Kanclerz Niemiec Gerhard Schröder zagroził odwołaniem urlopu we Włoszech w związku z antyniemiecką wypowiedzią sekretarza stanu we włoskim resorcie gospodarki Stefano Stefaniego - pisze dzisiejszy "Der Tagesspiegel".
Wkrótce po "propozycji" premiera Włoch Silvio Berlusconiego, który w Parlamencie Europejskim oferował niemieckiemu deputowanemu rolę kapo w filmie o hitlerowskich obozach koncentracyjnych, Stefani powiadomił na łamach gazety "Padania", co myśli o niemieckich turystach, odwiedzających Włochy.
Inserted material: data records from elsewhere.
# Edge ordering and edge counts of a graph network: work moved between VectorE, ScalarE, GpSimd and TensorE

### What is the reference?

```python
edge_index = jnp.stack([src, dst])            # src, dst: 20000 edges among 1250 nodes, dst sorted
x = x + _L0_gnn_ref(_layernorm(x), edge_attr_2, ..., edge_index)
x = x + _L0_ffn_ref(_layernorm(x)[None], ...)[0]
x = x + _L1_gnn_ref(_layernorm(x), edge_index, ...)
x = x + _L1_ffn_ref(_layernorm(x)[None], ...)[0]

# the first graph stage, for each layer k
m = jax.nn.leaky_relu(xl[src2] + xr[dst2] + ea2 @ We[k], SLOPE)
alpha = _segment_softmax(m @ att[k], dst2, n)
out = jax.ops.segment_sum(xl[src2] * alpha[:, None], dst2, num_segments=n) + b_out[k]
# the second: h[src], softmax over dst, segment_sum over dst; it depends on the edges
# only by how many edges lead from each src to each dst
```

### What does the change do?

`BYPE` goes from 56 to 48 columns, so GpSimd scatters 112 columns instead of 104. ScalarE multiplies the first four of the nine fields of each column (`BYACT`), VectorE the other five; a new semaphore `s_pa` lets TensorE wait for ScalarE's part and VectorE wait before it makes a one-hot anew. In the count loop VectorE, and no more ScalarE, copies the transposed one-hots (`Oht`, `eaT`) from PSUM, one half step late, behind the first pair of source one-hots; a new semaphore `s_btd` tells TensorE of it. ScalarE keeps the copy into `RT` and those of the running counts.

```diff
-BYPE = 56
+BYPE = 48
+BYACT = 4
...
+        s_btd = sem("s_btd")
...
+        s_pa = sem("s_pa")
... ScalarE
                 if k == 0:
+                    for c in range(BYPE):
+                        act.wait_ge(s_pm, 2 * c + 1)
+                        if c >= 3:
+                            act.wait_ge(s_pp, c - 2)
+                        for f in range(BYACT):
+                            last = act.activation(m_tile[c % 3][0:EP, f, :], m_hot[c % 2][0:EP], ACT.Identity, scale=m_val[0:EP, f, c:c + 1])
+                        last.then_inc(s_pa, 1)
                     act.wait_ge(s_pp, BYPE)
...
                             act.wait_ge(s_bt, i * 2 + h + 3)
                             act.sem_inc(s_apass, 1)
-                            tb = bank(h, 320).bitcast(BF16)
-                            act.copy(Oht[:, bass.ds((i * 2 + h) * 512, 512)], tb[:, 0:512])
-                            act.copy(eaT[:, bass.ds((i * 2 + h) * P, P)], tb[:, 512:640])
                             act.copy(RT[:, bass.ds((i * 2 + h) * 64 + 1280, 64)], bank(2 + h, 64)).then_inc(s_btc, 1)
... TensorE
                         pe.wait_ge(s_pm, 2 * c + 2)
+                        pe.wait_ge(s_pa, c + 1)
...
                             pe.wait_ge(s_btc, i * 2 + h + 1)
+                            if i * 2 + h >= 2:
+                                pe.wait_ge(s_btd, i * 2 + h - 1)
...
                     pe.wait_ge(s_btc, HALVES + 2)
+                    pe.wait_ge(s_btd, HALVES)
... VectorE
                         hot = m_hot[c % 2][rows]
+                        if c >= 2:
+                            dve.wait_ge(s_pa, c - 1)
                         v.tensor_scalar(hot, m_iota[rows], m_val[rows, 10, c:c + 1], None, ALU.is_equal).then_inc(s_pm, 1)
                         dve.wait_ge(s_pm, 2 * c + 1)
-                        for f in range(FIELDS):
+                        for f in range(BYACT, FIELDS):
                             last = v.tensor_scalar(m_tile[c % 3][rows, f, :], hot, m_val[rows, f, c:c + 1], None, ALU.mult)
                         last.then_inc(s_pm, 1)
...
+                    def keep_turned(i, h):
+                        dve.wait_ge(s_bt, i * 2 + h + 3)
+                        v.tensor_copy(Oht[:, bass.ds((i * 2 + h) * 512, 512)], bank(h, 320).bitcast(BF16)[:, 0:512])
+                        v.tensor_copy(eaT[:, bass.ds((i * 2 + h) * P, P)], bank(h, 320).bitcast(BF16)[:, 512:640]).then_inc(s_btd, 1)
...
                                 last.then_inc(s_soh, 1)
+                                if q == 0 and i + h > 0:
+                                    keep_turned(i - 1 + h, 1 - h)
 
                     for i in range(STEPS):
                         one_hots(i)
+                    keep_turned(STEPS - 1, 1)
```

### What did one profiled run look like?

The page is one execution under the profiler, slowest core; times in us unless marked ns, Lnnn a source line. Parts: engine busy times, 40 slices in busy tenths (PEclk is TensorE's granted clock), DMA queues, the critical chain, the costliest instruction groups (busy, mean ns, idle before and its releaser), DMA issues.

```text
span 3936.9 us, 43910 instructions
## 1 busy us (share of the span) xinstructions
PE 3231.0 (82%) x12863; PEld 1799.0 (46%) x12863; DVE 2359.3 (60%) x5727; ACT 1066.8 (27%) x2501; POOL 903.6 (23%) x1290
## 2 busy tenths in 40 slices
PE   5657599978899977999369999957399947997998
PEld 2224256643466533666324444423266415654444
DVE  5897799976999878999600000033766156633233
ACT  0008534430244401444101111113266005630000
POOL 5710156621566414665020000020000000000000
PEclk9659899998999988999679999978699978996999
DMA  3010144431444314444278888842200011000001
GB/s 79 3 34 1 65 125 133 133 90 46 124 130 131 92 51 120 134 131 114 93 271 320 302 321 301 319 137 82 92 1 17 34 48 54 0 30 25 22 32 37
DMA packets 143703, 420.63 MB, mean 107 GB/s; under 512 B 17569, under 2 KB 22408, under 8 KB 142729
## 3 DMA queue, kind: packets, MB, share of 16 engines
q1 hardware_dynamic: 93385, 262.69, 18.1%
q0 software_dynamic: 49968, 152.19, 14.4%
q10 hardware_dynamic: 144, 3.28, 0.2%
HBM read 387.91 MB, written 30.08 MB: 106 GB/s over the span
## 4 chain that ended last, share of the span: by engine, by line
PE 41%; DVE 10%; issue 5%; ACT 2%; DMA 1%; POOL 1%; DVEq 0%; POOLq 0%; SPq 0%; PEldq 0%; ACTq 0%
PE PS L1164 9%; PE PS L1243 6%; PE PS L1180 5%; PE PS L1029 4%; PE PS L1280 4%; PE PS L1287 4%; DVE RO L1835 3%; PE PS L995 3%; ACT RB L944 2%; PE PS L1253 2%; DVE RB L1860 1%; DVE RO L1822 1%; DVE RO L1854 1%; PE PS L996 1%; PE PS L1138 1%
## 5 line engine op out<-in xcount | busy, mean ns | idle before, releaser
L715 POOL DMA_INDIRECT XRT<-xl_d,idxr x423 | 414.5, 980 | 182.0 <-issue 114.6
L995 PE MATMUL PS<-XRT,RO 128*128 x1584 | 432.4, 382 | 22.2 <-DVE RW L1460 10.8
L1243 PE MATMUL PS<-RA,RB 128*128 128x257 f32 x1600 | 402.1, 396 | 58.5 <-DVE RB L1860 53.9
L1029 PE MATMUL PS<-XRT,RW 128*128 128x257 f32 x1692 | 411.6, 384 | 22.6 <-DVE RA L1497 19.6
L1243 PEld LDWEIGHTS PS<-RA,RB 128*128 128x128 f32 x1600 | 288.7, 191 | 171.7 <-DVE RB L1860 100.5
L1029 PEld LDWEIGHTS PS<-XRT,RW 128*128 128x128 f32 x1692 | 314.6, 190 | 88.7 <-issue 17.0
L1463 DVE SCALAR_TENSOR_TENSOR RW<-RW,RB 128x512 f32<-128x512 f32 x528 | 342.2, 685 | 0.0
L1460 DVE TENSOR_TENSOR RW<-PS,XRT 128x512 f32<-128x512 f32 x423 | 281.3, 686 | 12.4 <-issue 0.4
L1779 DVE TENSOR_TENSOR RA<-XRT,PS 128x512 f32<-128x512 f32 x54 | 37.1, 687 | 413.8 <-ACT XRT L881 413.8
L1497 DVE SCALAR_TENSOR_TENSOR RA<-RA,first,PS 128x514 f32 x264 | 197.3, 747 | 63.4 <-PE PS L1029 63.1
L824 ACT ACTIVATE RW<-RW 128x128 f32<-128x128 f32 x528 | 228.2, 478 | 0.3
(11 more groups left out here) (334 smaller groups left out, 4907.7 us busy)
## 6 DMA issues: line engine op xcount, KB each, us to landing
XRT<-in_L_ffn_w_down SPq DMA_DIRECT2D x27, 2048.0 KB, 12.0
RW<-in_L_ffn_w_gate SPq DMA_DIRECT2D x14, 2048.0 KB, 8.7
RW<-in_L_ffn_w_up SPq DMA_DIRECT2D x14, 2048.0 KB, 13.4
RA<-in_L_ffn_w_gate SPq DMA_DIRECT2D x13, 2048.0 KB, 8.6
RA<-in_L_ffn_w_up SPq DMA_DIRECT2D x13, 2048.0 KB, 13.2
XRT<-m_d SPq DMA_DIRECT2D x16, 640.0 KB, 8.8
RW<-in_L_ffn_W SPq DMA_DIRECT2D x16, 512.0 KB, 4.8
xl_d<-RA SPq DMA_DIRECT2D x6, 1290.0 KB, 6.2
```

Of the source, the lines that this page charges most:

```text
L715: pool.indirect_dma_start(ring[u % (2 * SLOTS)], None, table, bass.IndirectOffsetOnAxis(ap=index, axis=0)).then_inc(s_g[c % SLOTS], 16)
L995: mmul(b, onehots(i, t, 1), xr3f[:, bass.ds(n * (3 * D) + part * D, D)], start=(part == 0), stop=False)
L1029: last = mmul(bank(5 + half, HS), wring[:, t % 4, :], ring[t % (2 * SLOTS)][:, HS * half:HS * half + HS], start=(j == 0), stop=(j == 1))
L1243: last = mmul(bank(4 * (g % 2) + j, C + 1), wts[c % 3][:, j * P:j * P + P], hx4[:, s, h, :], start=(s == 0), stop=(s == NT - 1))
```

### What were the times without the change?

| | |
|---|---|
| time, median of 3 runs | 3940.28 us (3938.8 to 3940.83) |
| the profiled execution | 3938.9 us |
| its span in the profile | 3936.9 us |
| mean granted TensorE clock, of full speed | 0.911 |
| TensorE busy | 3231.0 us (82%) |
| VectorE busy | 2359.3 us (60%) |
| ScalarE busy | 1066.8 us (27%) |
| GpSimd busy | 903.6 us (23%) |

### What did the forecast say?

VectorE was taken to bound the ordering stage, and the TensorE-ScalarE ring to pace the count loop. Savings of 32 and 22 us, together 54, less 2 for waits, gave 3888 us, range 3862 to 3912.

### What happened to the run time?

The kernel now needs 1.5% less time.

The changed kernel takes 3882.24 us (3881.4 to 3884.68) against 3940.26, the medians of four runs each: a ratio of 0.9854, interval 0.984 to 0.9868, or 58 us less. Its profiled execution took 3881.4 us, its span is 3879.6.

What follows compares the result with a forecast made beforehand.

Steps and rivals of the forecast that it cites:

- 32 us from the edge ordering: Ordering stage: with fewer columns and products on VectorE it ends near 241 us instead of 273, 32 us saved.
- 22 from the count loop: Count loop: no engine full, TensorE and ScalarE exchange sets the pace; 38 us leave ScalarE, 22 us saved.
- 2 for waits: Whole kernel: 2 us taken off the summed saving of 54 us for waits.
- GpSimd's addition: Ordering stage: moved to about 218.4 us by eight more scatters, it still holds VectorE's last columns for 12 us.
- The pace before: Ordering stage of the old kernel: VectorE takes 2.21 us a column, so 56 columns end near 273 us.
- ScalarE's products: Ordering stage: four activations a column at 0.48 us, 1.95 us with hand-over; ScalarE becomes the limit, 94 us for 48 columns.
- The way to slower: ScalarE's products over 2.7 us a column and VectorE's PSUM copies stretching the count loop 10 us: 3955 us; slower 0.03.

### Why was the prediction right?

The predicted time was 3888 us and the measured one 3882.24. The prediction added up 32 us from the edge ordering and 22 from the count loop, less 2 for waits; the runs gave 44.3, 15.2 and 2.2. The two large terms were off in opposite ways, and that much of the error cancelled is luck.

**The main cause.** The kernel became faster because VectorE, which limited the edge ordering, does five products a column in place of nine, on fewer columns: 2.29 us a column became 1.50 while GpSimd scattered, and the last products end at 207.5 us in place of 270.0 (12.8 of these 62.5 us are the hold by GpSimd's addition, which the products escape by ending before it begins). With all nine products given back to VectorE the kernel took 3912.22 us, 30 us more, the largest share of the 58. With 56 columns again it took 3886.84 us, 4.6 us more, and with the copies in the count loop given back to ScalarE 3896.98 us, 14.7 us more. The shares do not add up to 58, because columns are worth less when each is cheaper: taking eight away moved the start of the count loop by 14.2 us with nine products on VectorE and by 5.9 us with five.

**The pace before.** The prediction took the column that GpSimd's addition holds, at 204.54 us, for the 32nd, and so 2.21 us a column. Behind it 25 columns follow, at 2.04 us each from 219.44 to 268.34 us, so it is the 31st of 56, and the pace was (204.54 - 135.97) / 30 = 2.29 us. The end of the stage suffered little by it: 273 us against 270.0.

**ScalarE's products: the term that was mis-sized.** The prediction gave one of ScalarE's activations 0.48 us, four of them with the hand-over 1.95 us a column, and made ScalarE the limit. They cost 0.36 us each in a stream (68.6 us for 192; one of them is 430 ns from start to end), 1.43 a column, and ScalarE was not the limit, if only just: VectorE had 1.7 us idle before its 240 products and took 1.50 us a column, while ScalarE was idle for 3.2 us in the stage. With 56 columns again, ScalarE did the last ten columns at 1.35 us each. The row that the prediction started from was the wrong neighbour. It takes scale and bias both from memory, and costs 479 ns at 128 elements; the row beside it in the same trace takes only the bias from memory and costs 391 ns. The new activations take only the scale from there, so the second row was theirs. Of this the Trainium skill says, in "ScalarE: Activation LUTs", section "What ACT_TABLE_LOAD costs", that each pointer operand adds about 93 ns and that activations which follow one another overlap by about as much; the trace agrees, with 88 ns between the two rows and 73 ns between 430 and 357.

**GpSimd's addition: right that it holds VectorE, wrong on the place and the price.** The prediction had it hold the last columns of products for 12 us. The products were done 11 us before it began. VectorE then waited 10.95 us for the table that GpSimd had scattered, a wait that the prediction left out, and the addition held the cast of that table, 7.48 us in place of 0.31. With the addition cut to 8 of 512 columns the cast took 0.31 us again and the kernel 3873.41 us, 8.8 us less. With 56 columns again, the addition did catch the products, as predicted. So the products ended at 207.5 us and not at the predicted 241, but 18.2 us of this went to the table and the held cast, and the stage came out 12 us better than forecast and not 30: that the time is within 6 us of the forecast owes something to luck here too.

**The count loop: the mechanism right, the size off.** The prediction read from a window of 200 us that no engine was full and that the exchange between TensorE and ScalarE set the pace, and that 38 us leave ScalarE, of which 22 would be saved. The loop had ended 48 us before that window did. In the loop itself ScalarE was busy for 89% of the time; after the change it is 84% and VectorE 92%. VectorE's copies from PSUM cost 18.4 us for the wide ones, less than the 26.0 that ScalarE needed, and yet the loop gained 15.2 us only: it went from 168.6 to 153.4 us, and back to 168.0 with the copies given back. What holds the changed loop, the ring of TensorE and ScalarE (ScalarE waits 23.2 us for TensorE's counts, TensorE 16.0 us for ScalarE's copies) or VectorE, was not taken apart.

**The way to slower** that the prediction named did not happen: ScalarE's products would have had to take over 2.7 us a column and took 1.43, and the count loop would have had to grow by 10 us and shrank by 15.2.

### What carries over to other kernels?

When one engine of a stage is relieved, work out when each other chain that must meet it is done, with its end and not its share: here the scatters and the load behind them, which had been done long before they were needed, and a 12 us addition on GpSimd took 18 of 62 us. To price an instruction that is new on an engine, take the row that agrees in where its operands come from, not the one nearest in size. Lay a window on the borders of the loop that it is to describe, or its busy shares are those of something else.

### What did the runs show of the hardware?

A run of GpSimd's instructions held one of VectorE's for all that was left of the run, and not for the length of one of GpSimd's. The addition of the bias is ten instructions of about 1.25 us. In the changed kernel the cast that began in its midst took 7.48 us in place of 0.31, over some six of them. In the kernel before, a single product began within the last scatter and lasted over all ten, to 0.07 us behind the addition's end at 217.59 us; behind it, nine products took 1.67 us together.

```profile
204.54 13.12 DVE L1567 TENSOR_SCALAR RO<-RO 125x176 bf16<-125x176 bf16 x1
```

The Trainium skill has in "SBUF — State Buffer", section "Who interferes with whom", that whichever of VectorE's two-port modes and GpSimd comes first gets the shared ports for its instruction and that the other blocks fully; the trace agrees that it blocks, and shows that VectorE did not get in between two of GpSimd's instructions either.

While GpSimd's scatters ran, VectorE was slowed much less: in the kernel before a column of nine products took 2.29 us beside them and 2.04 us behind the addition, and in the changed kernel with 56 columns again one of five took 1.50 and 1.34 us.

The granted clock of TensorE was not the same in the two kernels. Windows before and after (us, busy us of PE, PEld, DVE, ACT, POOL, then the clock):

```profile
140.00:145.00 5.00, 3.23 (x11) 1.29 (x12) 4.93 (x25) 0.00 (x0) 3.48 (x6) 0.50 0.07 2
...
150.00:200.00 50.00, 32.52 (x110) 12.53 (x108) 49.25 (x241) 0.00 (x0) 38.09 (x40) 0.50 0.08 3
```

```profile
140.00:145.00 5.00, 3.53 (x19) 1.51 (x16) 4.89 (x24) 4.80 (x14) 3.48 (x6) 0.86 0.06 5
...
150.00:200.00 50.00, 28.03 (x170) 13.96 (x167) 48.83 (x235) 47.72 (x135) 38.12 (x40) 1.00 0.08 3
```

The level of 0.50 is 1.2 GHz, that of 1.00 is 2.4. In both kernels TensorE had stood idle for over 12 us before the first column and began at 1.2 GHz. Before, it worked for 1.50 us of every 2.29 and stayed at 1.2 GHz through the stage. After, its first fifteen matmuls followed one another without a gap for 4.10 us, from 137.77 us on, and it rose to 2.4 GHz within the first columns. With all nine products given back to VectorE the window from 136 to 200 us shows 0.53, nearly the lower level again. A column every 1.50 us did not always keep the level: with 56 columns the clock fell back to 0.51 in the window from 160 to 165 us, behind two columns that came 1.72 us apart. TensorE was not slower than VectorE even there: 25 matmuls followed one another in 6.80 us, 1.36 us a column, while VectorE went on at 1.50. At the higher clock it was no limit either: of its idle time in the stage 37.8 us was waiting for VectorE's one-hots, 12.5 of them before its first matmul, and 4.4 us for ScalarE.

Nazwał Niemców "super-nacjonalistycznymi blondynami", którzy "w porze letnich urlopów zaludniają nasze plaże, hałaśliwi, pijani arogancką pewnością siebie".
Rzecznik rządu niemieckiego Bela Anda uznał to za "zbiorową obrazę wszystkich Niemców, którzy chętnie spędzają urlopy we Włoszech" i podkreślił, że jeśli poglądy Stefaniego spotkają się z tolerancją rządu włoskiego i pozostaną bez konsekwencji, kanclerz odwoła planowany urlop we Włoszech.